PROVIDED ENTRIES START

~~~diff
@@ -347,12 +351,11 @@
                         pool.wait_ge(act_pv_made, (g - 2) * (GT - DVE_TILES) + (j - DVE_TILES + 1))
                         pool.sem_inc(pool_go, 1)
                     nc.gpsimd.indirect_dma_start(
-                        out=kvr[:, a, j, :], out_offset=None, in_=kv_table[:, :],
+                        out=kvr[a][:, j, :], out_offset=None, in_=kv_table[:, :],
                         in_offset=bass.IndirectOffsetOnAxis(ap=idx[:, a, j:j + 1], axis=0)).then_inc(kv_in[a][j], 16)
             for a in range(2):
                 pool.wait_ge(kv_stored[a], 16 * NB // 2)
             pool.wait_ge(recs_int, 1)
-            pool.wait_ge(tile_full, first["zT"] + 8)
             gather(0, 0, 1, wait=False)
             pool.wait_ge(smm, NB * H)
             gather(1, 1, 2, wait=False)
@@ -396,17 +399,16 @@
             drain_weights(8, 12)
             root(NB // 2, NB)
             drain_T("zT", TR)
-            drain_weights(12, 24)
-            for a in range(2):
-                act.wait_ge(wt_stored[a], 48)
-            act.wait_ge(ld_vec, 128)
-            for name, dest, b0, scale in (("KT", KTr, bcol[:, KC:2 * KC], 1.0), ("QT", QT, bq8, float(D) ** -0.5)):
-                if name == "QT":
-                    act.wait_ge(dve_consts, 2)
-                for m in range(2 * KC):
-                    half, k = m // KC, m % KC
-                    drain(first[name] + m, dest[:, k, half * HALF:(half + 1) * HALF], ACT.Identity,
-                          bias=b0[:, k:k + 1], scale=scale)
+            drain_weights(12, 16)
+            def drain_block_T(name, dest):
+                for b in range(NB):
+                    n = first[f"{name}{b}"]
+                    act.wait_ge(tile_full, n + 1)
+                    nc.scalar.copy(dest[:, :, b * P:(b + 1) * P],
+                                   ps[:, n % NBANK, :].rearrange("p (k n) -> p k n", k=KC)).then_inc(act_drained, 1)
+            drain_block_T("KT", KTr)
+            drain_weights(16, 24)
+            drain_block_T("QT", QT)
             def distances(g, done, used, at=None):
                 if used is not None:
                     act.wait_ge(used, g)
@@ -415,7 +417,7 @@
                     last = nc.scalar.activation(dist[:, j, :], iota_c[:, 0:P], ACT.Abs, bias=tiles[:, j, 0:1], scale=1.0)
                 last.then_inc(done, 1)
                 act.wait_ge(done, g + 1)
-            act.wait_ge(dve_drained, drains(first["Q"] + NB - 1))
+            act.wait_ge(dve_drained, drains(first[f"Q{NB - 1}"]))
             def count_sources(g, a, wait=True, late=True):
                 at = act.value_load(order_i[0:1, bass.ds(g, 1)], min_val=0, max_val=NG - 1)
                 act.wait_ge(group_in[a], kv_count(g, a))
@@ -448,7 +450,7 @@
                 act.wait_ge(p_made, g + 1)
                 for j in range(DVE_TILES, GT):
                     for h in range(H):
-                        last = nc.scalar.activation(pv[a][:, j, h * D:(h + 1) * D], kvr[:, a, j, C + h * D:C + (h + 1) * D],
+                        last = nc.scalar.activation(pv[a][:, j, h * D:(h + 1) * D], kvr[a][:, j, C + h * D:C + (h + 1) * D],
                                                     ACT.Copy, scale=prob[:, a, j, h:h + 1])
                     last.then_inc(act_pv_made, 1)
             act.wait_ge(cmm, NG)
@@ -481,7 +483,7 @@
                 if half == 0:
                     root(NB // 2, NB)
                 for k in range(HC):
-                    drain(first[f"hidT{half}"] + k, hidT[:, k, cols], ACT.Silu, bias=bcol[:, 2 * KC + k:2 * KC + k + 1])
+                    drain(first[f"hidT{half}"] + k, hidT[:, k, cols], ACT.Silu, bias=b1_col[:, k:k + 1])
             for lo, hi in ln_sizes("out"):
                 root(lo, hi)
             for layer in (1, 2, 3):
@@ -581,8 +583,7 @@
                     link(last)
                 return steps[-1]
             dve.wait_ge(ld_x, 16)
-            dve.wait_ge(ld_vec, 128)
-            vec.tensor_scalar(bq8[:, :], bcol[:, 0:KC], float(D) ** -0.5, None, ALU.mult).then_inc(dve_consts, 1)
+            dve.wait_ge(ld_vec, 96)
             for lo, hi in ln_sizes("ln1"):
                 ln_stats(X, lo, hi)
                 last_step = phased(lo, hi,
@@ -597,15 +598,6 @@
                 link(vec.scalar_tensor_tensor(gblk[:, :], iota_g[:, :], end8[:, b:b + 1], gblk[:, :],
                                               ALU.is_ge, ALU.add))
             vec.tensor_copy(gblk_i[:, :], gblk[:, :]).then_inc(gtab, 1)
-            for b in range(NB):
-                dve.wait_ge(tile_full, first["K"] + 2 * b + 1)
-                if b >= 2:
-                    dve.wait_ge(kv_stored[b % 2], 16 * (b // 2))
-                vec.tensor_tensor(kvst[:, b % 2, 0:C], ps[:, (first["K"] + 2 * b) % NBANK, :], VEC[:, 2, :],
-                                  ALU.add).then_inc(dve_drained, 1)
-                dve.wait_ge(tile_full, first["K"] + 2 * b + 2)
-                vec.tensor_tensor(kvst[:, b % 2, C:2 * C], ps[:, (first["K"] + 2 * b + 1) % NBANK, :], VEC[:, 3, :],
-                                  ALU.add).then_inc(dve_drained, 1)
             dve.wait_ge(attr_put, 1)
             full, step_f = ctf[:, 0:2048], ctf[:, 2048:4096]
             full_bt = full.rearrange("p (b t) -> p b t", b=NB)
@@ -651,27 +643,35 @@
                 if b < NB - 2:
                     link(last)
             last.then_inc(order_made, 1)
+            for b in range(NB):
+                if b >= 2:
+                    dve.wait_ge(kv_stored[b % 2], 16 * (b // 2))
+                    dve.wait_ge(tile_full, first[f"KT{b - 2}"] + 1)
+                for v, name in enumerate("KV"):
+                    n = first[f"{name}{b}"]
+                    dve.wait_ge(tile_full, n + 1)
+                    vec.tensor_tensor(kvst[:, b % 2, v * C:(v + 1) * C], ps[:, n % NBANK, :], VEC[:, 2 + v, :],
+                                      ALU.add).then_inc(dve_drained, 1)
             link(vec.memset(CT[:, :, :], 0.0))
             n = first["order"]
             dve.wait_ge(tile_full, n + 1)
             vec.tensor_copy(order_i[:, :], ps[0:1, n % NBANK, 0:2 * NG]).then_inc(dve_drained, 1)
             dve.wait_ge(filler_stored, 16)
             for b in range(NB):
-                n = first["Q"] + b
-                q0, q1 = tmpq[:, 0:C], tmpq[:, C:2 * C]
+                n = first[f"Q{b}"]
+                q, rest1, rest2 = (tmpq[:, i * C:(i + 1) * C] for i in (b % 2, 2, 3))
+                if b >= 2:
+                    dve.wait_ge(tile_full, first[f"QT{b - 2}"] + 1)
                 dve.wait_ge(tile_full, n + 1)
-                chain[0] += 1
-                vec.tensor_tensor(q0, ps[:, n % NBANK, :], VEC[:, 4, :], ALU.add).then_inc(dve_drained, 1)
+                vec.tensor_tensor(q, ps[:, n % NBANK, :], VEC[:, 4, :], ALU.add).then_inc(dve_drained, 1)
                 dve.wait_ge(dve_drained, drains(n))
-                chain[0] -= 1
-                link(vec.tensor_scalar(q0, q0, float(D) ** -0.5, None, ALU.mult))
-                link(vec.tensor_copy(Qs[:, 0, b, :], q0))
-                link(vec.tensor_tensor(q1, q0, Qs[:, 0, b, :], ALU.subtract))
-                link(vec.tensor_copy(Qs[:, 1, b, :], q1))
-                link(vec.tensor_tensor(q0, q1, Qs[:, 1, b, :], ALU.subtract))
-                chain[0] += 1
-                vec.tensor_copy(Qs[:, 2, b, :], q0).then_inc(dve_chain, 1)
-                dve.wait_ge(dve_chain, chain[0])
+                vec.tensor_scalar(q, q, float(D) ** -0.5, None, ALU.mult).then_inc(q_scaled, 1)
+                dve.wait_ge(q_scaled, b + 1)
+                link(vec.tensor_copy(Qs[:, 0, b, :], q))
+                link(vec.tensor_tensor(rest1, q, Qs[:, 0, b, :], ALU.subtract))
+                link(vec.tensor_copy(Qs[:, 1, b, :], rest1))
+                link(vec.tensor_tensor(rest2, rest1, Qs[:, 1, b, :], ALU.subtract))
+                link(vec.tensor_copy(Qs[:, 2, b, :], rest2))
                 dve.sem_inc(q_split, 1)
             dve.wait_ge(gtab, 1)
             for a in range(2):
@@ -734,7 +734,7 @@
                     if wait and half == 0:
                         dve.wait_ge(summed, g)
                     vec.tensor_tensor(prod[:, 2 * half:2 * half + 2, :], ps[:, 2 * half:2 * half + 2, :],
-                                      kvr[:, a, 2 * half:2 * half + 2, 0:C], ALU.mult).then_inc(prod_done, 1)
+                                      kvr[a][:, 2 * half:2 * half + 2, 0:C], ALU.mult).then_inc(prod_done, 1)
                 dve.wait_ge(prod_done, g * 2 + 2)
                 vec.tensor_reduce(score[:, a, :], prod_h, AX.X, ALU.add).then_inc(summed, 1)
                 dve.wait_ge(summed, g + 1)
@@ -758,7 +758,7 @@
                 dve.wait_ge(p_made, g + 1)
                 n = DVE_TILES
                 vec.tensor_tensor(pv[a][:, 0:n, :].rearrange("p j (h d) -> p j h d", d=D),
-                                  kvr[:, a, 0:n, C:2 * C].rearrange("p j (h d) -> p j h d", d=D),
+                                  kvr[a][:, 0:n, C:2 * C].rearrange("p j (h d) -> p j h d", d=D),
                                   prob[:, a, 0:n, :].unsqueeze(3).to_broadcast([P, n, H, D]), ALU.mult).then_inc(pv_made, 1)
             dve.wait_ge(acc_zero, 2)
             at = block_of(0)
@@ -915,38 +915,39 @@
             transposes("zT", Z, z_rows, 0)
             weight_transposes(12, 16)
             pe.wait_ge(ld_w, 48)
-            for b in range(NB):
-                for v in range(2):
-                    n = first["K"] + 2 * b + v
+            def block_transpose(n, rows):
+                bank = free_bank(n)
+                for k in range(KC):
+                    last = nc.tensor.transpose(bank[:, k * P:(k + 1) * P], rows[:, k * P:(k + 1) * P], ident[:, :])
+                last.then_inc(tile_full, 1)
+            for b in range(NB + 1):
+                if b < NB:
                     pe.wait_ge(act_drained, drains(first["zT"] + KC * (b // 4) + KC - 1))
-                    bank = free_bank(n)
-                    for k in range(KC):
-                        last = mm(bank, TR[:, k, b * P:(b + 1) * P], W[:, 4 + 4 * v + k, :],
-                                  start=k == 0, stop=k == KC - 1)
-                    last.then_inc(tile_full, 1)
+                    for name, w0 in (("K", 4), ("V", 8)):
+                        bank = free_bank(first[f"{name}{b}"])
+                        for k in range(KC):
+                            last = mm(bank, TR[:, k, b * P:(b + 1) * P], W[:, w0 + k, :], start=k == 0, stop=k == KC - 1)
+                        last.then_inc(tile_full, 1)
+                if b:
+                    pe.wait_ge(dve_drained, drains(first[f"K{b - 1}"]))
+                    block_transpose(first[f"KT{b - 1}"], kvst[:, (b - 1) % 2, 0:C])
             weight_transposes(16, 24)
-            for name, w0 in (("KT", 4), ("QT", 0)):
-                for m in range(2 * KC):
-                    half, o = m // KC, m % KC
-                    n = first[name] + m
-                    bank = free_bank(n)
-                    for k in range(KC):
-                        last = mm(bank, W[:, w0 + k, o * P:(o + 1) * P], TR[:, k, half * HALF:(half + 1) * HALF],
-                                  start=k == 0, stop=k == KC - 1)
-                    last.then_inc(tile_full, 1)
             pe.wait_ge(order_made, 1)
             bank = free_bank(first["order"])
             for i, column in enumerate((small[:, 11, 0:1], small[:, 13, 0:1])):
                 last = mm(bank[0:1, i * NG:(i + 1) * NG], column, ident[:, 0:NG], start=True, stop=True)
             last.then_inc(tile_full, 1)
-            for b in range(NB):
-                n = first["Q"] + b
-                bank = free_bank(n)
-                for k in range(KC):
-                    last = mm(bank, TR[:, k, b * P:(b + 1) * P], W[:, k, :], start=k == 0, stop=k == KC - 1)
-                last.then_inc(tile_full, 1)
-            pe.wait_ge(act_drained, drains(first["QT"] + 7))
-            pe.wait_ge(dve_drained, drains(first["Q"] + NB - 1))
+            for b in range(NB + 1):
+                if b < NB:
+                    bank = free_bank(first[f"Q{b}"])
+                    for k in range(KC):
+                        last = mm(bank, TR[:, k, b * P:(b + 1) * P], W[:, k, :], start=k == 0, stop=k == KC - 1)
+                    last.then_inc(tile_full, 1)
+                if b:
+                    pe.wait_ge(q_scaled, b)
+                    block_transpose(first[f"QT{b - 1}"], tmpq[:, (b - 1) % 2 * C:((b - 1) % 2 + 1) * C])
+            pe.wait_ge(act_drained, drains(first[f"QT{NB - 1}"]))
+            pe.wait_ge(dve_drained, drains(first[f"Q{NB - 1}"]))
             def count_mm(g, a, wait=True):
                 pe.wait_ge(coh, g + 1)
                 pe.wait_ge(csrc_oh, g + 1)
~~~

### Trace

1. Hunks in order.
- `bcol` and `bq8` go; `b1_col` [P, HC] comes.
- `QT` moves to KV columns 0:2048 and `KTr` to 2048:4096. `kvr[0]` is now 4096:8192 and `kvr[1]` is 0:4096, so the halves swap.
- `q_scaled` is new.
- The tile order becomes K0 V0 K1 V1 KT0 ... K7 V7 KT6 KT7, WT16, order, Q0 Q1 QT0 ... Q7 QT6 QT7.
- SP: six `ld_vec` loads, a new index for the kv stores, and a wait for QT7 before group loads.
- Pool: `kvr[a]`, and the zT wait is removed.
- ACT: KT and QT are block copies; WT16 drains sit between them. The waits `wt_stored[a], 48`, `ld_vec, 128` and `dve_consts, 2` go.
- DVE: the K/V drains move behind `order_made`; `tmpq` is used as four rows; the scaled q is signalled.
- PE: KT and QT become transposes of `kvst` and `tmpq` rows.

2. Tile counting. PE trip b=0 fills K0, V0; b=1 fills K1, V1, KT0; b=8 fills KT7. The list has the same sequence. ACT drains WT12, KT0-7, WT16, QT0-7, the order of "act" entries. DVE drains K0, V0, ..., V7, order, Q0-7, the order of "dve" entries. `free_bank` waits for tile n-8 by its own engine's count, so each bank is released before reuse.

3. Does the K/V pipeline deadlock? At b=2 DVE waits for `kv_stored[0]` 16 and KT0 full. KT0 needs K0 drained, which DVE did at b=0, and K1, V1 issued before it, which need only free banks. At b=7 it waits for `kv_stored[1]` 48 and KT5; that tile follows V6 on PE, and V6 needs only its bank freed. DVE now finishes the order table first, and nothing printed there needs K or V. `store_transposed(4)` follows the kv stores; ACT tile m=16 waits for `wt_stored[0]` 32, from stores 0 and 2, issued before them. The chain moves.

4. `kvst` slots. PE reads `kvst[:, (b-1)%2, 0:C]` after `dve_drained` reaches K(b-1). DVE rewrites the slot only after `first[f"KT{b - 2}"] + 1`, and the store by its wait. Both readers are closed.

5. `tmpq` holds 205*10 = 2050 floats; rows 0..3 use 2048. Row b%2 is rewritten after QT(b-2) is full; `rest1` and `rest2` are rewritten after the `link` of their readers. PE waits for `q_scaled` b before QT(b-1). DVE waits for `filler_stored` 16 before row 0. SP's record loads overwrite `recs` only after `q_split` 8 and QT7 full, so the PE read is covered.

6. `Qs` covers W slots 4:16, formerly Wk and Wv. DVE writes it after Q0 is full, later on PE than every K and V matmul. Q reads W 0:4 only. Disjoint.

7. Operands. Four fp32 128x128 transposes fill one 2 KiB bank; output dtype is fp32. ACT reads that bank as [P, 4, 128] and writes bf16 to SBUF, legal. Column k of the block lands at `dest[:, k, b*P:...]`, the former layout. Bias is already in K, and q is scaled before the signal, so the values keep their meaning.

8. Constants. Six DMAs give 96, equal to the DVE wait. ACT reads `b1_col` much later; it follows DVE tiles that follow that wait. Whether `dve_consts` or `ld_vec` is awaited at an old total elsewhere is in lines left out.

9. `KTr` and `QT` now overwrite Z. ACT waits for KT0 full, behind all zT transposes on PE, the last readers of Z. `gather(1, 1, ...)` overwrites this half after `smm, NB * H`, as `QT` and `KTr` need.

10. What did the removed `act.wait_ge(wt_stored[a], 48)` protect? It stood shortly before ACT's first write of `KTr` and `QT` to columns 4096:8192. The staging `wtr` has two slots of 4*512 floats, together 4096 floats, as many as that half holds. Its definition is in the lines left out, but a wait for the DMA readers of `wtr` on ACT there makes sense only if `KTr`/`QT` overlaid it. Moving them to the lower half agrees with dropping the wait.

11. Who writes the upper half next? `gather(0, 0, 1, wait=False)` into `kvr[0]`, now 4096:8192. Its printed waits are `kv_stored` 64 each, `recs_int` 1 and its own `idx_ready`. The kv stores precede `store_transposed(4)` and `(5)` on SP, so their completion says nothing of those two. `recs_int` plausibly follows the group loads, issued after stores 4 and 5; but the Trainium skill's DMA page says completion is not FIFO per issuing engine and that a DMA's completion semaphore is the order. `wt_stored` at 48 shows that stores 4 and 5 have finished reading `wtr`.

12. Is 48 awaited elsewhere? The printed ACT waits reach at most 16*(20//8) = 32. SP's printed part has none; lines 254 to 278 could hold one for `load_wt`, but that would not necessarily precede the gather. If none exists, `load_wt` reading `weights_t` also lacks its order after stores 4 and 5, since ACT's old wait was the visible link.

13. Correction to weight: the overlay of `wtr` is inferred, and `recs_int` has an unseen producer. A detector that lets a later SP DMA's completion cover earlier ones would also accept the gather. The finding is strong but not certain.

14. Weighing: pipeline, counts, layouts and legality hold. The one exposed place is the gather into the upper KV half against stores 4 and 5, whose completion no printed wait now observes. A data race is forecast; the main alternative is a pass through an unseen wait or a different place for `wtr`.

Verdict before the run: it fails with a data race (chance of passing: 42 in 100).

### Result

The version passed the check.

PROVIDED ENTRIES END

BRIEF: Wherever a line in the data above holds the word "there", copy that line.

EXERCISE ANSWER:
3. Does the K/V pipeline deadlock? At b=2 DVE waits for `kv_stored[0]` 16 and KT0 full. KT0 needs K0 drained, which DVE did at b=0, and K1, V1 issued before it, which need only free banks. At b=7 it waits for `kv_stored[1]` 48 and KT5; that tile follows V6 on PE, and V6 needs only its bank freed. DVE now finishes the order table first, and nothing printed there needs K or V. `store_transposed(4)` follows the kv stores; ACT tile m=16 waits for `wt_stored[0]` 32, from stores 0 and 2, issued before them. The chain moves.
10. What did the removed `act.wait_ge(wt_stored[a], 48)` protect? It stood shortly before ACT's first write of `KTr` and `QT` to columns 4096:8192. The staging `wtr` has two slots of 4*512 floats, together 4096 floats, as many as that half holds. Its definition is in the lines left out, but a wait for the DMA readers of `wtr` on ACT there makes sense only if `KTr`/`QT` overlaid it. Moving them to the lower half agrees with dropping the wait.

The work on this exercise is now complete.